= Chad Finn =

Sports writer

Chad Finn is a sports writer for the Boston Globe and Boston.com. He is the Globes sports media columnist and a general sports columnist for Boston.com. He often appears as a guest on New England sports and talk radio programs, such as The Big JAB. He founded the Touching All the Bases blog in December 2004.

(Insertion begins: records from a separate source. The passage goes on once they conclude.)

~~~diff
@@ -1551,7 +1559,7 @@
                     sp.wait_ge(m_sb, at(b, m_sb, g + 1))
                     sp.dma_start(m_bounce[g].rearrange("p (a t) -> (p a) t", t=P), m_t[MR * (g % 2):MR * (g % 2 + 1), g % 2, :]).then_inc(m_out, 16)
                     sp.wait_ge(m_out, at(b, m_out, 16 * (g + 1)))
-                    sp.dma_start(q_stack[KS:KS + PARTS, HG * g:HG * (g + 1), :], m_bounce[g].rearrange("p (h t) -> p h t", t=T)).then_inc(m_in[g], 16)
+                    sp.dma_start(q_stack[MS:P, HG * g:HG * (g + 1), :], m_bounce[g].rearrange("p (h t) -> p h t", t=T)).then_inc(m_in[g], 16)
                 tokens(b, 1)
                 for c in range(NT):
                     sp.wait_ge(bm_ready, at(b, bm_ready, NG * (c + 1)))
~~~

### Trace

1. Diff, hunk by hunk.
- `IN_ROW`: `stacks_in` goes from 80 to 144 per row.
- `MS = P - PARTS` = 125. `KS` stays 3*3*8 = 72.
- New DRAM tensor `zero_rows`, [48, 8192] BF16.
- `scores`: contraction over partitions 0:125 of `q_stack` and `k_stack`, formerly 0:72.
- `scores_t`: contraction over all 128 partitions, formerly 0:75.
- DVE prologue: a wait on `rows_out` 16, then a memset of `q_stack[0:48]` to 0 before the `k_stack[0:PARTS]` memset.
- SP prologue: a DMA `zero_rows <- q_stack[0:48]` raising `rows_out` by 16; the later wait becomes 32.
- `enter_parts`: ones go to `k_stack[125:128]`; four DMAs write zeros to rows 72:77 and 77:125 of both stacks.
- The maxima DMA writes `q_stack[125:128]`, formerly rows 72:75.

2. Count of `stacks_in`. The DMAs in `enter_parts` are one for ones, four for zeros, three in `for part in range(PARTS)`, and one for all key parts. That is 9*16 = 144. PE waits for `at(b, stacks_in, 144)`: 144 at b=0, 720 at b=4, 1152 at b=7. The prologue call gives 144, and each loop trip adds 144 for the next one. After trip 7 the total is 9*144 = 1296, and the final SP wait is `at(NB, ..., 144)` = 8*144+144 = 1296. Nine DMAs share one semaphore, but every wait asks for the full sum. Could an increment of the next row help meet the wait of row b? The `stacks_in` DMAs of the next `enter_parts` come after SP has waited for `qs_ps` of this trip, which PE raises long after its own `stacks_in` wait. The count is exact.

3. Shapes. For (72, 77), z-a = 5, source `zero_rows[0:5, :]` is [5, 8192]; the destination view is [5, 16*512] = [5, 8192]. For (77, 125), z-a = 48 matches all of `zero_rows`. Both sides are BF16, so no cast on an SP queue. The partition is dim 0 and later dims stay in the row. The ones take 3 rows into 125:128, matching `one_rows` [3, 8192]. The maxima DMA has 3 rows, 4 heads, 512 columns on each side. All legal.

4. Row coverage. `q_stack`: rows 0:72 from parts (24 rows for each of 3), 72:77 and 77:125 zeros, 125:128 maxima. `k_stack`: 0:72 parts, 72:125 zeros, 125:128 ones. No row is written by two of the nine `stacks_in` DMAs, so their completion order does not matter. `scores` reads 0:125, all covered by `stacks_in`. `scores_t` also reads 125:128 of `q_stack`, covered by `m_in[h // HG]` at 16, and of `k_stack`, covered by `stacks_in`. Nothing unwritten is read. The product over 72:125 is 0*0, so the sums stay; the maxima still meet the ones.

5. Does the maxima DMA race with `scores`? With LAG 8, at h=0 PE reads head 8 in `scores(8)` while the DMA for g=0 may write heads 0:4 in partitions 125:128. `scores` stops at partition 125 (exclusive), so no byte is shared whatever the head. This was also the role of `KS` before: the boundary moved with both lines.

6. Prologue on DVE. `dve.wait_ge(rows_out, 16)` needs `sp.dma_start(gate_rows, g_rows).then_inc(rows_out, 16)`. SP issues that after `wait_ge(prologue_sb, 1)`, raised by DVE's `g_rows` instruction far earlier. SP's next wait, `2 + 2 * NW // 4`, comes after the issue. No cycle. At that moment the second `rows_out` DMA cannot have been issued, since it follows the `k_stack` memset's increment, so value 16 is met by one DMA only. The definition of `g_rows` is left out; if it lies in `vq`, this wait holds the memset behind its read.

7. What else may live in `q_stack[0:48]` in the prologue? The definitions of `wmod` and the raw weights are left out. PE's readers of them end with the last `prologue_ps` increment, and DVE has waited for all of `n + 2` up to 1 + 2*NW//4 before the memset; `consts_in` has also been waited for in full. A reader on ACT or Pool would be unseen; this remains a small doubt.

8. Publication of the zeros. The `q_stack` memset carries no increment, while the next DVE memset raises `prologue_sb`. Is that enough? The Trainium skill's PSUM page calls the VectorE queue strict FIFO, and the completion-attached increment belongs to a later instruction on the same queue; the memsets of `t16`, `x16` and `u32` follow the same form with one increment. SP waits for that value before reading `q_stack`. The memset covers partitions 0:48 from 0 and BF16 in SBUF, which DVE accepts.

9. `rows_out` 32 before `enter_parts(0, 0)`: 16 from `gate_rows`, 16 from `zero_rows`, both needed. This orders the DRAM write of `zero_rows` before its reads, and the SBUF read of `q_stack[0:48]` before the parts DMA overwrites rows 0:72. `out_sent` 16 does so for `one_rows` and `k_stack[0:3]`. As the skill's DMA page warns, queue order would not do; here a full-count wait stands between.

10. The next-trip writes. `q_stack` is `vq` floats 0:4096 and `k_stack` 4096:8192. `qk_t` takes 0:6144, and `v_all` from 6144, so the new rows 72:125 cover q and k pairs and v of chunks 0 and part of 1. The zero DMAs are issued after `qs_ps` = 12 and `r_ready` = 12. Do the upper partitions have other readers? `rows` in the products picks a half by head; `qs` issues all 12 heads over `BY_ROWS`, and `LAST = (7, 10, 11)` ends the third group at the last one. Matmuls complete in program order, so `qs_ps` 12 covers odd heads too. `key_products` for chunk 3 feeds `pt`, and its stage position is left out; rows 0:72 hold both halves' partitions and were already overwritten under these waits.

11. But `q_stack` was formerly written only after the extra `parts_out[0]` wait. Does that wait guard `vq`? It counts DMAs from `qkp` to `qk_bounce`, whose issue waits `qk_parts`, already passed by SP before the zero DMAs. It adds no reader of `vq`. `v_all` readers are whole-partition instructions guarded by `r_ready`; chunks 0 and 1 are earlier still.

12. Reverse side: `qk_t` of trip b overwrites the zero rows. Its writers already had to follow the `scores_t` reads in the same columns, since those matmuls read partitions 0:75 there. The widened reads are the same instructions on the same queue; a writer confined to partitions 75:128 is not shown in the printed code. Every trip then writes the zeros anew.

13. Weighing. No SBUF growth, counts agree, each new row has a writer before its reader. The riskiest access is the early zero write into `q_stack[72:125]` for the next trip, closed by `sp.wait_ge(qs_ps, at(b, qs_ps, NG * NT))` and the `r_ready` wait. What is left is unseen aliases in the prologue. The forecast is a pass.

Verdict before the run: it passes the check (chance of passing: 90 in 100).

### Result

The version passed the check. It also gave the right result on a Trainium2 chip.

==Education and work history==
Finn, a graduate of Morse High School in Bath, Maine, studied journalism at the University of Maine from 1988 through 1993. While at the university he worked at The Maine Campus newspaper as sports editor. From 1994-December 2003 he worked as assistant sports editor at the Concord Monitor in Concord, New Hampshire. In 1999 while at the Concord Monitor he began writing an award winning sports column. Finn began writing and reporting for the Boston Globes online newspaper in August 2008. In 2009 he became a sports media columnist for the paper.

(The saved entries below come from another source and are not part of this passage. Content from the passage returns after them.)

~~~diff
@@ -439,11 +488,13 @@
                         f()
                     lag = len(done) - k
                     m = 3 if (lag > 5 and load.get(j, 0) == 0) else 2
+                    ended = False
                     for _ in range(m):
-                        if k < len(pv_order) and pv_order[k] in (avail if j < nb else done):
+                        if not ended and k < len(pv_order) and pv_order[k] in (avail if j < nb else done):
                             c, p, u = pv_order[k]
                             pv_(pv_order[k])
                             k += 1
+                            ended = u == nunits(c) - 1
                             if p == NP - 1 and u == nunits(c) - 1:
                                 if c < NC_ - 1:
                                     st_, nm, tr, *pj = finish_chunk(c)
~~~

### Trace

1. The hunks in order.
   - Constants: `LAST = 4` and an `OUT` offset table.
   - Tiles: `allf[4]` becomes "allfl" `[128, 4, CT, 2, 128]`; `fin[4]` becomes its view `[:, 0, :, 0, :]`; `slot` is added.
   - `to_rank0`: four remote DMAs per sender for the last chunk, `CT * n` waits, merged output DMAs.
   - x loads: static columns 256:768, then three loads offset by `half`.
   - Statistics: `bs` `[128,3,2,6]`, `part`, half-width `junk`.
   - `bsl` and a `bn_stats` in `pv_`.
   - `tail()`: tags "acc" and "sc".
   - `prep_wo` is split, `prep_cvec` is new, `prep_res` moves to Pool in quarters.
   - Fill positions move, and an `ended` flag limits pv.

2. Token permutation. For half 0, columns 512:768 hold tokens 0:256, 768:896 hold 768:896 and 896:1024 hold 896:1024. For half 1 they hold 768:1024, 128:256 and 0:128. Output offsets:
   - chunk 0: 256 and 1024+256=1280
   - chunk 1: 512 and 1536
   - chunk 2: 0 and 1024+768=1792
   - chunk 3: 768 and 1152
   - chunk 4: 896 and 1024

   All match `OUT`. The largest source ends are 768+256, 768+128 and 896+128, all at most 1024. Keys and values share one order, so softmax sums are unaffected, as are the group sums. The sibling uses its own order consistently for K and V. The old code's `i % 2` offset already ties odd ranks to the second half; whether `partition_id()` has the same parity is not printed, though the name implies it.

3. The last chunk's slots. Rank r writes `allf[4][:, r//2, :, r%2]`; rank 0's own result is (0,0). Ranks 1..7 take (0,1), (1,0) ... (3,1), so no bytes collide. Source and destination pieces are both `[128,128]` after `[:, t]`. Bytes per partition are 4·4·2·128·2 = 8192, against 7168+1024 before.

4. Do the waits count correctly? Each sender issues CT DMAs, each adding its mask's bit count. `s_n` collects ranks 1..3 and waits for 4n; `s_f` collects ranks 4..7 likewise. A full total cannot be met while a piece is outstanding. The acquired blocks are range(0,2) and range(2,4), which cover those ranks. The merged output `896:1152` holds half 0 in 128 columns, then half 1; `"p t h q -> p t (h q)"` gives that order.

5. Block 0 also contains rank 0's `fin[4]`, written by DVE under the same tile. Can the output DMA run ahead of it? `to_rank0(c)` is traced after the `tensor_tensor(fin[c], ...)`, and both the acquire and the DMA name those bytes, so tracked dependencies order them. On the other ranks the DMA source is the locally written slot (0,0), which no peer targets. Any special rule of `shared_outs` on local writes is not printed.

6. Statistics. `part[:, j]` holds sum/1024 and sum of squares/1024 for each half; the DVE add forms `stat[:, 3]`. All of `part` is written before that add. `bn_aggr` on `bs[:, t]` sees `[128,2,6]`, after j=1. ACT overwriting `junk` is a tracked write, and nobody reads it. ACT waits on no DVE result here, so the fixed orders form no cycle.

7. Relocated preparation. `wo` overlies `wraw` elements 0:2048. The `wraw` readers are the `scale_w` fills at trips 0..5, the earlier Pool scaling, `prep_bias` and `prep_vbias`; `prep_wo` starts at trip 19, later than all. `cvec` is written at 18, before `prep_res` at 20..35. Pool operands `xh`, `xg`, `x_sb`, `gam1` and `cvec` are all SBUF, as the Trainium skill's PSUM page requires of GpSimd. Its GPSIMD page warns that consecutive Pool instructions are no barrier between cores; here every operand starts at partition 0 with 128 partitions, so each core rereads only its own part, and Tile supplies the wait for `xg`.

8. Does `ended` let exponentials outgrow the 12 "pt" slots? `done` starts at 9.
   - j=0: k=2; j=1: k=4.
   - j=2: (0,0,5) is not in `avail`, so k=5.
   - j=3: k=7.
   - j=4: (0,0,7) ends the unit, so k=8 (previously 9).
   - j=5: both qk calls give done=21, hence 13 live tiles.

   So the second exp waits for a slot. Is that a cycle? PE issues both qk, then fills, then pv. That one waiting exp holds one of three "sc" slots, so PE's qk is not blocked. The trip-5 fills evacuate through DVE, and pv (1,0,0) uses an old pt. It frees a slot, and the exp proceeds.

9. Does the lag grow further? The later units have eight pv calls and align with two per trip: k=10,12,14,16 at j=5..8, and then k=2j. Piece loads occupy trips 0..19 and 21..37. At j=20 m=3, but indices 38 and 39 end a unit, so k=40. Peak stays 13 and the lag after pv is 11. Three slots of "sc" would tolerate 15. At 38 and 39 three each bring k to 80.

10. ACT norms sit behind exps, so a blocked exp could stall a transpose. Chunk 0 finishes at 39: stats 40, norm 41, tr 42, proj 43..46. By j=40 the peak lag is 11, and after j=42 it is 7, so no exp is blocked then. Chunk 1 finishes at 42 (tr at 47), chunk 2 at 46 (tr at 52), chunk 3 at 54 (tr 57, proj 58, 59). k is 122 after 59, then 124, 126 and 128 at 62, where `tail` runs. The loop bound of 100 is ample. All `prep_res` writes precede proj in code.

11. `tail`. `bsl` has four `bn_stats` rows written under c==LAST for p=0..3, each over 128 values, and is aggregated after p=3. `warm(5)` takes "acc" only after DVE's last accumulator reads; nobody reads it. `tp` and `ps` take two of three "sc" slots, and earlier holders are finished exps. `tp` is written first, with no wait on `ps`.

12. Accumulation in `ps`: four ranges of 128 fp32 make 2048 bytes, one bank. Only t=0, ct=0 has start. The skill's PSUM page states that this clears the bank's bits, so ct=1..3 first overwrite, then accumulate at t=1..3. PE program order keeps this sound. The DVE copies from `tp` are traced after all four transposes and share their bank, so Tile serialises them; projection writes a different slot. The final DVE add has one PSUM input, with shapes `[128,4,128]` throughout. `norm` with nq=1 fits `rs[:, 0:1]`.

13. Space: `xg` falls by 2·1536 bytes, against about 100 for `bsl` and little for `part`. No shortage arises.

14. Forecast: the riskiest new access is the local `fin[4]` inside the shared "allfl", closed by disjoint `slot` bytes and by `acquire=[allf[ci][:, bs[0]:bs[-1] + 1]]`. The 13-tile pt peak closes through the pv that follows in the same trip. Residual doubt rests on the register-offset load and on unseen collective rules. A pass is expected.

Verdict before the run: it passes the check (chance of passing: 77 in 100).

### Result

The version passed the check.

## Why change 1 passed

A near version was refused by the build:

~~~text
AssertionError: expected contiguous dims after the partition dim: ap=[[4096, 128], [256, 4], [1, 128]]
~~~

==Touching All the Bases==
Touching All the Bases is a blog created by Finn in December 2004. It began as a personal blog inspired by the Red Sox' 2004 world championship. It became incorporated into Boston.com as part of the sports section in 2008. Finn remains the sole contributor to the blog. Through the blog he hosts live chats centered around significant games and/or events in the New England sports community and the sporting world in general.

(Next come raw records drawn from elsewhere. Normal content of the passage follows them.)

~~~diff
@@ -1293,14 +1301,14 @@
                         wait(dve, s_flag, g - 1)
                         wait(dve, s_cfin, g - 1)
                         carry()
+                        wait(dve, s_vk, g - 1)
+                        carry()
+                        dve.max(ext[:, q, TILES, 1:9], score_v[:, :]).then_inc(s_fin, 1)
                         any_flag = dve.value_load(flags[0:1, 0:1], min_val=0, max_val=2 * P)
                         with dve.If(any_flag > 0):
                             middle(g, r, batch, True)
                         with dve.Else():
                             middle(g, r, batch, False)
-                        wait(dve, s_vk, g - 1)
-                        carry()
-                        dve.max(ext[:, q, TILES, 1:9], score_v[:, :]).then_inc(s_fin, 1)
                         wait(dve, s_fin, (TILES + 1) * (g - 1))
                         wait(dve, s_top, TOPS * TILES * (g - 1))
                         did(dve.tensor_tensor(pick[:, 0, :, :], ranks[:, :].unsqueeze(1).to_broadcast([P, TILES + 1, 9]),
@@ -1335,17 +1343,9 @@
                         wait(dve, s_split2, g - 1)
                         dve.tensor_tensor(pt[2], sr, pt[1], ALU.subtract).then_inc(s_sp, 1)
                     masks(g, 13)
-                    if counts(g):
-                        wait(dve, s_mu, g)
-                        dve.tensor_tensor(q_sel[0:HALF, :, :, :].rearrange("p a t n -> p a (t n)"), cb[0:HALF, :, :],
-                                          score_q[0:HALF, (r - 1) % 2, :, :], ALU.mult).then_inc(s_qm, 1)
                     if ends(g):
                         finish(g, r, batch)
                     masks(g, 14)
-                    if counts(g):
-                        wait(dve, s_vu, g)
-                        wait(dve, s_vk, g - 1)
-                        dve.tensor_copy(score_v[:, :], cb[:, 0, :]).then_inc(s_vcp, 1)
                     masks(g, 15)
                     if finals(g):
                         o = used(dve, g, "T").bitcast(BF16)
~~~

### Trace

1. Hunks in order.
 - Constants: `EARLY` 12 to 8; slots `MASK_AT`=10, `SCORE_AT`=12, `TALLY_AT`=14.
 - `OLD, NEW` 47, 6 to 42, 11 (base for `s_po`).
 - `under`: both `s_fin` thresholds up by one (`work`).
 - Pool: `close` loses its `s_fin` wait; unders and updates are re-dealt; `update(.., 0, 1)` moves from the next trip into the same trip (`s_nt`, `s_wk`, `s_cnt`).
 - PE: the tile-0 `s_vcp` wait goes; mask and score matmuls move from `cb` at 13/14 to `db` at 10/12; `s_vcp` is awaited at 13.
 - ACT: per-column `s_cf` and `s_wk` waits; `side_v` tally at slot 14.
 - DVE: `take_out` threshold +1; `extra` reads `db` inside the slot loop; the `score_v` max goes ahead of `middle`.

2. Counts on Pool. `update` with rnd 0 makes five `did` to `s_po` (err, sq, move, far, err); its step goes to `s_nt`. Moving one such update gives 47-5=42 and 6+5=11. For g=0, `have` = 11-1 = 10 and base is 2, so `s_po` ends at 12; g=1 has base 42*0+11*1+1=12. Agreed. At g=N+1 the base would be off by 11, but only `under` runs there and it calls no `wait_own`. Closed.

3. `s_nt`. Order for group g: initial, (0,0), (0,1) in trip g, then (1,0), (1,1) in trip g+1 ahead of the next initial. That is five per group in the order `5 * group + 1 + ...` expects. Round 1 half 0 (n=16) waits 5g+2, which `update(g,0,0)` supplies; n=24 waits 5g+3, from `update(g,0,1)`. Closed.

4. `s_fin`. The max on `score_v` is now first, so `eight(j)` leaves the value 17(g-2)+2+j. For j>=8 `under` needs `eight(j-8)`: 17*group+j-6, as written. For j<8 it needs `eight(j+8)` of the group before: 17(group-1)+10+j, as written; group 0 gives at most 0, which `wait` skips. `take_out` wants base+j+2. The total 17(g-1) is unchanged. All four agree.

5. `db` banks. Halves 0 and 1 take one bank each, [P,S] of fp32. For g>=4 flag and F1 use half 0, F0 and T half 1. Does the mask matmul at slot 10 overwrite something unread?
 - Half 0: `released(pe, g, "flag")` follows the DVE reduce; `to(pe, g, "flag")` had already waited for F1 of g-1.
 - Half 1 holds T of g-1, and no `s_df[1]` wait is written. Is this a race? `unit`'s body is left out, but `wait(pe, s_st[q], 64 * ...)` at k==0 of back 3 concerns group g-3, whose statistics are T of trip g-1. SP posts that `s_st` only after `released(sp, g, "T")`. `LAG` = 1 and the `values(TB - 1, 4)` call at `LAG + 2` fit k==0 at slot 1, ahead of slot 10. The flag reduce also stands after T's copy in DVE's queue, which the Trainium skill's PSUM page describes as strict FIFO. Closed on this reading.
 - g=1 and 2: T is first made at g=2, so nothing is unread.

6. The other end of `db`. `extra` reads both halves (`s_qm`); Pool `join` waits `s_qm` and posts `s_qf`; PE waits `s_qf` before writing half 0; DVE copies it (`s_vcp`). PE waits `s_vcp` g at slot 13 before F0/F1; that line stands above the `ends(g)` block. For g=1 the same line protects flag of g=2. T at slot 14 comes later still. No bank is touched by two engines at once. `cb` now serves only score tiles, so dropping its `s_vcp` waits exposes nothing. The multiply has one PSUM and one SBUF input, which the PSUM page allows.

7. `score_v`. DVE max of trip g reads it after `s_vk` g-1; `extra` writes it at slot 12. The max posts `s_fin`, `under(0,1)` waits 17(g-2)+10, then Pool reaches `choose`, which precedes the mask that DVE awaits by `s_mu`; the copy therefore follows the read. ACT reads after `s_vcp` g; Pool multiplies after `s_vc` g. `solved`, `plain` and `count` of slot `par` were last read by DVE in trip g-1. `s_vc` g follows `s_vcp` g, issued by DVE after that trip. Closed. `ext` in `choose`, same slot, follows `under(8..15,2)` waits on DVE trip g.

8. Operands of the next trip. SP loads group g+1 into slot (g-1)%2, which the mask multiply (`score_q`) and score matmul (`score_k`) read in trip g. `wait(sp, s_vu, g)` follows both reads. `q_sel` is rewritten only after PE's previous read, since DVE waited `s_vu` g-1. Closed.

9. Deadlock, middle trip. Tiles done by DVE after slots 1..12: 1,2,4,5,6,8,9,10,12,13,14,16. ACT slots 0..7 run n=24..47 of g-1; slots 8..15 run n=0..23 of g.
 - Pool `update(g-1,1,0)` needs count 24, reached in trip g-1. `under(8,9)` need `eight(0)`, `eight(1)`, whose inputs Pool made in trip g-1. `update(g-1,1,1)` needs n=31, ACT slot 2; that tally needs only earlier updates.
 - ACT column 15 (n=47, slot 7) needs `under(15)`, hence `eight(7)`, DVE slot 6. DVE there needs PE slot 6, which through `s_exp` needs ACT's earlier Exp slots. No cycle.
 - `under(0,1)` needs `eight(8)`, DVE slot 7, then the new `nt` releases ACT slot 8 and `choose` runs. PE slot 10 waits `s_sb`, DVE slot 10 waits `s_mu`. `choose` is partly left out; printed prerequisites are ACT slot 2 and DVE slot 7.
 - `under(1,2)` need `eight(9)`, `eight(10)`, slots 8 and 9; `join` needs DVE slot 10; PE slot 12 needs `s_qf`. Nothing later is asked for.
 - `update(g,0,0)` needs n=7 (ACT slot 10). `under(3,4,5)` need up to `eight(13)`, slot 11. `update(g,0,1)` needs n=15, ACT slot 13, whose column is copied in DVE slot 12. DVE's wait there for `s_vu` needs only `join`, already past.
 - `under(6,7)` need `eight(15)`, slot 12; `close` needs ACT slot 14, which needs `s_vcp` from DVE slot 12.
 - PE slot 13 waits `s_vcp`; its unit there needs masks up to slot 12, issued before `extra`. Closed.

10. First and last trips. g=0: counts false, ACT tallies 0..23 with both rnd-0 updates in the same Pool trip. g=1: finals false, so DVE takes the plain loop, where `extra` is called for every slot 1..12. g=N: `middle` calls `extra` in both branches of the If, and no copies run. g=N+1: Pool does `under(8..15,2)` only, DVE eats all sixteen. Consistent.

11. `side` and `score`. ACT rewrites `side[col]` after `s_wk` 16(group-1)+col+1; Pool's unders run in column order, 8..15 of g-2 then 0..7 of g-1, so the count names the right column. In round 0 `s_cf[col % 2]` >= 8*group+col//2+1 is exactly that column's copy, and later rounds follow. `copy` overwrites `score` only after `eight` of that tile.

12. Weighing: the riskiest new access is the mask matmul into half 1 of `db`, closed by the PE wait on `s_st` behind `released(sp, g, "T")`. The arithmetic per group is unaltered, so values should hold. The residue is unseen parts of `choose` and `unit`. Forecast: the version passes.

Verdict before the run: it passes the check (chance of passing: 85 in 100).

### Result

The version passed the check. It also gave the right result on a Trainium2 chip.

==Notable career highlights==
While working for the Maine Campus in 1992-1993 he covered the winning season for the Maine Black Bears who went 42-1-2 for the season.
In 2000 Chad Finn finished third in the National Associated Press Sports Editor's Contest for column writing.
While working for the Concord Monitor he received multiple awards for writing and page design.
He wrote a weekly column for Fox Sports (USA) in 2008.
He has been the writer for every edition of Maple Street Press's Boston Red Sox annuals as well as editor of the New England Patriots annuals for 2009-2010.
He has contributed as a guest columnist at Baseball Prospectus multiple times.
He wrote a profile on Ellis Burks for the e-book Hall of Nearly Great, which featured writers such as Joe Posnanski, Rob Neyer and Jonah Keri.
In 2010 he contributed to an APSE winning writing project on the defensive metrics in baseball.
In 2012 and '13, Touching All the Bases was the runner-up in editor and Publisher's best sports blog category of the Eppy awards. His blog finished second to Grantland and theMMQB.com respectively.